- _Prompt_
From the records that follow, copy every line that contains the word "design".

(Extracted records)

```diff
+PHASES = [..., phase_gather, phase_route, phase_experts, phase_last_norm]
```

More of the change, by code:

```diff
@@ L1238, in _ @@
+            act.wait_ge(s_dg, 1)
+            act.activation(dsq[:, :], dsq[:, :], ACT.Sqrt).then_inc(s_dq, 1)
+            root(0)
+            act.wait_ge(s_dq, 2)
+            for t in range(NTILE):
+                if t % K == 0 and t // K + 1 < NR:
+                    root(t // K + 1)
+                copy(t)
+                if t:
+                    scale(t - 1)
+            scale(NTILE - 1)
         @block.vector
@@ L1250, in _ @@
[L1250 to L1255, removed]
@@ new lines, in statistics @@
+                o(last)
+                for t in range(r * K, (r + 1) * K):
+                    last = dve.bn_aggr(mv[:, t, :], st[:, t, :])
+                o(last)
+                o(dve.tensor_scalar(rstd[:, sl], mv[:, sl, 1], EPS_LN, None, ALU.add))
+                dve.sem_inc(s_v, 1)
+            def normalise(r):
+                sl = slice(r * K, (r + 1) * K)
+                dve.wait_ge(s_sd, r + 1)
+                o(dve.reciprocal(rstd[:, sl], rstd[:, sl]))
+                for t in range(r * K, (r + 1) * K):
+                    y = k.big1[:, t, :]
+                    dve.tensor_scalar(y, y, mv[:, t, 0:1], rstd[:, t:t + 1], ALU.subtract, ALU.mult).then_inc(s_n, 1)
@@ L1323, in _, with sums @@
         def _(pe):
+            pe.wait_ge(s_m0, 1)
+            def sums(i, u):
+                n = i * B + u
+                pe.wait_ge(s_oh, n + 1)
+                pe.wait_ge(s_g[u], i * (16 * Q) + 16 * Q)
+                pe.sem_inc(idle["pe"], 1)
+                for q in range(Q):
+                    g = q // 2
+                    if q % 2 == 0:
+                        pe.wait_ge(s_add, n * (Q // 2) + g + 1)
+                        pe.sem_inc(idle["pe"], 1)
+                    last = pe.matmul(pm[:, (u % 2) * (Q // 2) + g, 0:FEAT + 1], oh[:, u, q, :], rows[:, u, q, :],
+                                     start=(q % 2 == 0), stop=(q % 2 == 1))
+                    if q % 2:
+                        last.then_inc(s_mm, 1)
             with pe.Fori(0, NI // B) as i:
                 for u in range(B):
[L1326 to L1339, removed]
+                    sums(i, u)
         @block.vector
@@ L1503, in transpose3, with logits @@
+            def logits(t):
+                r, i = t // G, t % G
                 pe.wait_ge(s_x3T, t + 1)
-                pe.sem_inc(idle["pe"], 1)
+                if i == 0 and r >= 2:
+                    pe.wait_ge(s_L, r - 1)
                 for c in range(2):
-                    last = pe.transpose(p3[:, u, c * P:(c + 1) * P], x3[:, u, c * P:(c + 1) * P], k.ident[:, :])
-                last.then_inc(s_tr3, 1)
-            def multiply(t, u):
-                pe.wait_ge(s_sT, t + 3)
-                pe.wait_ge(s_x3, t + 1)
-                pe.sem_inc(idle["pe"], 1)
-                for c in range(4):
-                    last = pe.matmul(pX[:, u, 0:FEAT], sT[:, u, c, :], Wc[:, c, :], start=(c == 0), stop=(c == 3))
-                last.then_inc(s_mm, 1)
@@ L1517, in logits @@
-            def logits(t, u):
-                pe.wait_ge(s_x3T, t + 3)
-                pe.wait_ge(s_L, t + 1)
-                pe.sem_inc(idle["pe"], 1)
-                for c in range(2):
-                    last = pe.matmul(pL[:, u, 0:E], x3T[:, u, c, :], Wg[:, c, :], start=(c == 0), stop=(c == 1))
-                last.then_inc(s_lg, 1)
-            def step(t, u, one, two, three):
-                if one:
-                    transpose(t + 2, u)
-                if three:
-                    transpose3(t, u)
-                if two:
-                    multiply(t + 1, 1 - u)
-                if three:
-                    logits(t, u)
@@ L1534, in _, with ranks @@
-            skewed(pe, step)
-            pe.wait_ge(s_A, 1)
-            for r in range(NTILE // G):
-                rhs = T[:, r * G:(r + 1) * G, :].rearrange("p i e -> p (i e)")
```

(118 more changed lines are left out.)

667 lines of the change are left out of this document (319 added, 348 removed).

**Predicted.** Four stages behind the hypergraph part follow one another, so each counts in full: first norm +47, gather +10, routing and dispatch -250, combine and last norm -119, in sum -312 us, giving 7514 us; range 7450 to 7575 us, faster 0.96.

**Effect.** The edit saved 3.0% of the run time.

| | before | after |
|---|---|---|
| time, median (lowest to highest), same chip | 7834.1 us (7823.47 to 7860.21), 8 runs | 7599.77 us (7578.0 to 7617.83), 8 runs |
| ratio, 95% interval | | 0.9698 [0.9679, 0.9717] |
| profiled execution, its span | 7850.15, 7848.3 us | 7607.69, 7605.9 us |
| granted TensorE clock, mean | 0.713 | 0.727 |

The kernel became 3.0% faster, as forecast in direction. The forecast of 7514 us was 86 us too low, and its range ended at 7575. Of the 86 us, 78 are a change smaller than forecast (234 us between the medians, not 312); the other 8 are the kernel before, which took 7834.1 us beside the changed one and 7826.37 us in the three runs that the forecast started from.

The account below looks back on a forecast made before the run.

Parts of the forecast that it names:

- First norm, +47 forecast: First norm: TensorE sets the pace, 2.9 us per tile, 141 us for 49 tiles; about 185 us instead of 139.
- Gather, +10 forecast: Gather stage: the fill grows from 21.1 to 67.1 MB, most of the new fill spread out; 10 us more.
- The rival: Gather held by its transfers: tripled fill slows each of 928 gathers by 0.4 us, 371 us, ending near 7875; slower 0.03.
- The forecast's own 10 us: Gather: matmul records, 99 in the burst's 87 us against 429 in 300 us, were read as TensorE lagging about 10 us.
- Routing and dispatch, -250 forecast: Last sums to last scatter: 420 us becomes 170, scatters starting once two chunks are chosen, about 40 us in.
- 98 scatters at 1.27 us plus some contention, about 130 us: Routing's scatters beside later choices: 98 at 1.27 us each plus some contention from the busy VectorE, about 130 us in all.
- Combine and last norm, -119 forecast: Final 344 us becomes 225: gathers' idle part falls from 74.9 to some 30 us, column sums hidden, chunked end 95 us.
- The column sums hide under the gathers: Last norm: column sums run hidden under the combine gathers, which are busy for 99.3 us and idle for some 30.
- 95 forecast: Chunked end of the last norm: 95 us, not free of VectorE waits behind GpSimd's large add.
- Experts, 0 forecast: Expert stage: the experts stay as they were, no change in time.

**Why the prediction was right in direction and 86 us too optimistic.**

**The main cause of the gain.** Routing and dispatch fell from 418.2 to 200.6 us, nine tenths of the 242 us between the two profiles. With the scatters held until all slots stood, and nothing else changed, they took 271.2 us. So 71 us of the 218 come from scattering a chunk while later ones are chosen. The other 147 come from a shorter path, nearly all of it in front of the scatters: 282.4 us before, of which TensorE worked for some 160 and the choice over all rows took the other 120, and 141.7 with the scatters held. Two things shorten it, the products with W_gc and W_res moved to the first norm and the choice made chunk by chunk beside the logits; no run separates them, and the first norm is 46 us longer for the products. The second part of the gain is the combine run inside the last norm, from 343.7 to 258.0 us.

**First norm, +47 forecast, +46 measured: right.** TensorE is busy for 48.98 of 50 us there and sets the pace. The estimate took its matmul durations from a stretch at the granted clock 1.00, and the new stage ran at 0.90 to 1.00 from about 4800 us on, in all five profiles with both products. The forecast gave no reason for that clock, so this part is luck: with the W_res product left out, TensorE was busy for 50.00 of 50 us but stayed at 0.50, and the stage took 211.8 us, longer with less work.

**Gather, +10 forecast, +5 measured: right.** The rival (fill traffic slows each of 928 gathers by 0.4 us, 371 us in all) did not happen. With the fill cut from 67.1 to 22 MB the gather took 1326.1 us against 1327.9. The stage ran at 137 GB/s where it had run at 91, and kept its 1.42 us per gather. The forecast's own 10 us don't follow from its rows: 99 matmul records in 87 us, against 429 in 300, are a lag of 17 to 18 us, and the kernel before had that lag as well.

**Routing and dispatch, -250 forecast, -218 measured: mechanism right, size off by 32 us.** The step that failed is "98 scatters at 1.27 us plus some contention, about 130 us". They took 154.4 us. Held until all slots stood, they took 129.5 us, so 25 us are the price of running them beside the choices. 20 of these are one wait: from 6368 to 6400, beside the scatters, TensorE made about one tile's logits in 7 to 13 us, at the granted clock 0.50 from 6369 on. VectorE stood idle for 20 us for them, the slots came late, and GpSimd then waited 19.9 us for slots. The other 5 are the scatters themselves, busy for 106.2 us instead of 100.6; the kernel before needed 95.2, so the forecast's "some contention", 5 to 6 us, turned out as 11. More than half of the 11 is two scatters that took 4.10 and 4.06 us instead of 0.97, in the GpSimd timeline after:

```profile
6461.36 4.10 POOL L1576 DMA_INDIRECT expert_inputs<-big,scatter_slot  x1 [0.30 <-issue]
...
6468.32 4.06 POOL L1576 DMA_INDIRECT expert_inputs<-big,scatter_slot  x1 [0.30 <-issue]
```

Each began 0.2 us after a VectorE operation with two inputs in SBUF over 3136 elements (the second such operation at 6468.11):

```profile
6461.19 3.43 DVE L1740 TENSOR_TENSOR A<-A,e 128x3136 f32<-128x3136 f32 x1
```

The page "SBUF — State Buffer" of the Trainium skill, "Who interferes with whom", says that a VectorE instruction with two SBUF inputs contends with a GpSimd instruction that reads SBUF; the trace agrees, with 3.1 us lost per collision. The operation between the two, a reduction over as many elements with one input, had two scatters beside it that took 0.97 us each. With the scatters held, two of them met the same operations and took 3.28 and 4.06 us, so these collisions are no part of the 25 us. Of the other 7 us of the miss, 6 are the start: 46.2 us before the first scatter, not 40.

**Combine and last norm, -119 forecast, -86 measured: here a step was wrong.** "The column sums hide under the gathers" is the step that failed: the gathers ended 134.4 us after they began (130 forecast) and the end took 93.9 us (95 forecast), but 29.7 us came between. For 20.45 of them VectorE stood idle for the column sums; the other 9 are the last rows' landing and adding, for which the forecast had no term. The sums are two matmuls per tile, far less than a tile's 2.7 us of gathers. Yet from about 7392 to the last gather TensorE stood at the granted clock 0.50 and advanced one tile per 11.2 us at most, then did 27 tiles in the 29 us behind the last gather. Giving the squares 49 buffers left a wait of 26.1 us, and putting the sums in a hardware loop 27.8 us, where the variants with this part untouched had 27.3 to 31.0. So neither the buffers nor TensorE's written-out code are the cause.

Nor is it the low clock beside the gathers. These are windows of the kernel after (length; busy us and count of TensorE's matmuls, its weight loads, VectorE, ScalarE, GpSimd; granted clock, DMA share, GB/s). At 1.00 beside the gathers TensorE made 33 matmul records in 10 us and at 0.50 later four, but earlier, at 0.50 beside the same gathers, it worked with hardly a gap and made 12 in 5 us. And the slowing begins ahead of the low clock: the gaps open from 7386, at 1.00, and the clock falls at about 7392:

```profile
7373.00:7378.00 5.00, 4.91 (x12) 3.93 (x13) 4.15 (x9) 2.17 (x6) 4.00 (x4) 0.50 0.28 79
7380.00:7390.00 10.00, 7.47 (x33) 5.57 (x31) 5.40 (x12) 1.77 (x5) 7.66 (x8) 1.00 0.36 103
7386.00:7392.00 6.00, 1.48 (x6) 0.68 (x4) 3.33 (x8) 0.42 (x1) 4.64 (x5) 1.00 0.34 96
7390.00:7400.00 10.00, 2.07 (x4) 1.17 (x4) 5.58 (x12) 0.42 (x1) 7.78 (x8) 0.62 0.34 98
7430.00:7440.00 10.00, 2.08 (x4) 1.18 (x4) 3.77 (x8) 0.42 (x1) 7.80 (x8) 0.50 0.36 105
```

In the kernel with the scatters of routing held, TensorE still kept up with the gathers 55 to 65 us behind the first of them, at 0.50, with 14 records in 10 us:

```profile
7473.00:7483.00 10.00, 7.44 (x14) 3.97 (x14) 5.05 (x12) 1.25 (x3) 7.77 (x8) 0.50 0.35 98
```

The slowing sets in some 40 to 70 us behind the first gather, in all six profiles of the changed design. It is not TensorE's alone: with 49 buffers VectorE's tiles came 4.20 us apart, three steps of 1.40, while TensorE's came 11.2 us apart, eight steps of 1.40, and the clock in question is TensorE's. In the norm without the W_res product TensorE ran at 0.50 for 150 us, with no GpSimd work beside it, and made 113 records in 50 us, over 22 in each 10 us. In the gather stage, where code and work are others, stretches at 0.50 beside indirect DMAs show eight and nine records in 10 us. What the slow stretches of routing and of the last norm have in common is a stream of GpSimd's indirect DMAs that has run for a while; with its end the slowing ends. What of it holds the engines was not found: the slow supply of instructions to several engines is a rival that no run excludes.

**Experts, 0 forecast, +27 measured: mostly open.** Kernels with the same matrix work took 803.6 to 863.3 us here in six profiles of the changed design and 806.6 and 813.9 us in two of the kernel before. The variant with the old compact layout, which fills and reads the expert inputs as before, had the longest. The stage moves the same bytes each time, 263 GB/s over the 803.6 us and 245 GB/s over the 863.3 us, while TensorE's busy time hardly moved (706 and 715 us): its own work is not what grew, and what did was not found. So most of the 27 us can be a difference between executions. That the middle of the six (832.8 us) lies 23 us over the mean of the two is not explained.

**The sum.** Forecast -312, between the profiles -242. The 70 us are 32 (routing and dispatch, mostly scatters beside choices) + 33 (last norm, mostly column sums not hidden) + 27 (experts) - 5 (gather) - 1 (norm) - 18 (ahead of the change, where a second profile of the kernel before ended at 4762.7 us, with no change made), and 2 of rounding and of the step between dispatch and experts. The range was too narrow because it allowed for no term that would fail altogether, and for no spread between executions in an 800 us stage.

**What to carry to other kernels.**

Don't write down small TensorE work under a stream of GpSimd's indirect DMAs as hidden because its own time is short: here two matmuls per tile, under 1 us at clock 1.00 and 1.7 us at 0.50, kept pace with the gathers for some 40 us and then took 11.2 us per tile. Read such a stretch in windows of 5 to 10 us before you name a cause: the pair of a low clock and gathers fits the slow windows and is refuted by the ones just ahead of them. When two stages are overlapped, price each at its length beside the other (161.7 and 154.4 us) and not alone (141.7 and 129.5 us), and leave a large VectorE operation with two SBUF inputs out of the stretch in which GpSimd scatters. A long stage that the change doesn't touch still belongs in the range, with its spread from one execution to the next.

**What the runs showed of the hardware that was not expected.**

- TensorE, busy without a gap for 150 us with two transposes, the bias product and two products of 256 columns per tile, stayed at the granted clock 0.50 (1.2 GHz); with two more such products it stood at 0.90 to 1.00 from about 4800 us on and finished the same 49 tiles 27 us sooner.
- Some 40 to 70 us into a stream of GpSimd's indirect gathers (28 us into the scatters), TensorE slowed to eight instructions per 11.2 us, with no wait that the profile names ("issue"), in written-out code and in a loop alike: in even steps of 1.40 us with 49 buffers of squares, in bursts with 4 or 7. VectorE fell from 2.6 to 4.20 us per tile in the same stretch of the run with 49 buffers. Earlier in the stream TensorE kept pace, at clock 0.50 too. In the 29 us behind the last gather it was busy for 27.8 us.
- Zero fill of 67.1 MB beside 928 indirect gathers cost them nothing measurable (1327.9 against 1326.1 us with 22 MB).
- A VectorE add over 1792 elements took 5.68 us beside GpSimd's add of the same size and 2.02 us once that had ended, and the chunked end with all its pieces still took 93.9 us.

- _Solution_
The slowing sets in some 40 to 70 us behind the first gather, in all six profiles of the changed design. It is not TensorE's alone: with 49 buffers VectorE's tiles came 4.20 us apart, three steps of 1.40, while TensorE's came 11.2 us apart, eight steps of 1.40, and the clock in question is TensorE's. In the norm without the W_res product TensorE ran at 0.50 for 150 us, with no GpSimd work beside it, and made 113 records in 50 us, over 22 in each 10 us. In the gather stage, where code and work are others, stretches at 0.50 beside indirect DMAs show eight and nine records in 10 us. What the slow stretches of routing and of the last norm have in common is a stream of GpSimd's indirect DMAs that has run for a while; with its end the slowing ends. What of it holds the engines was not found: the slow supply of instructions to several engines is a rival that no run excludes.
**Experts, 0 forecast, +27 measured: mostly open.** Kernels with the same matrix work took 803.6 to 863.3 us here in six profiles of the changed design and 806.6 and 813.9 us in two of the kernel before. The variant with the old compact layout, which fills and reads the expert inputs as before, had the longest. The stage moves the same bytes each time, 263 GB/s over the 803.6 us and 245 GB/s over the 863.3 us, while TensorE's busy time hardly moved (706 and 715 us): its own work is not what grew, and what did was not found. So most of the 27 us can be a difference between executions. That the middle of the six (832.8 us) lies 23 us over the mean of the two is not explained.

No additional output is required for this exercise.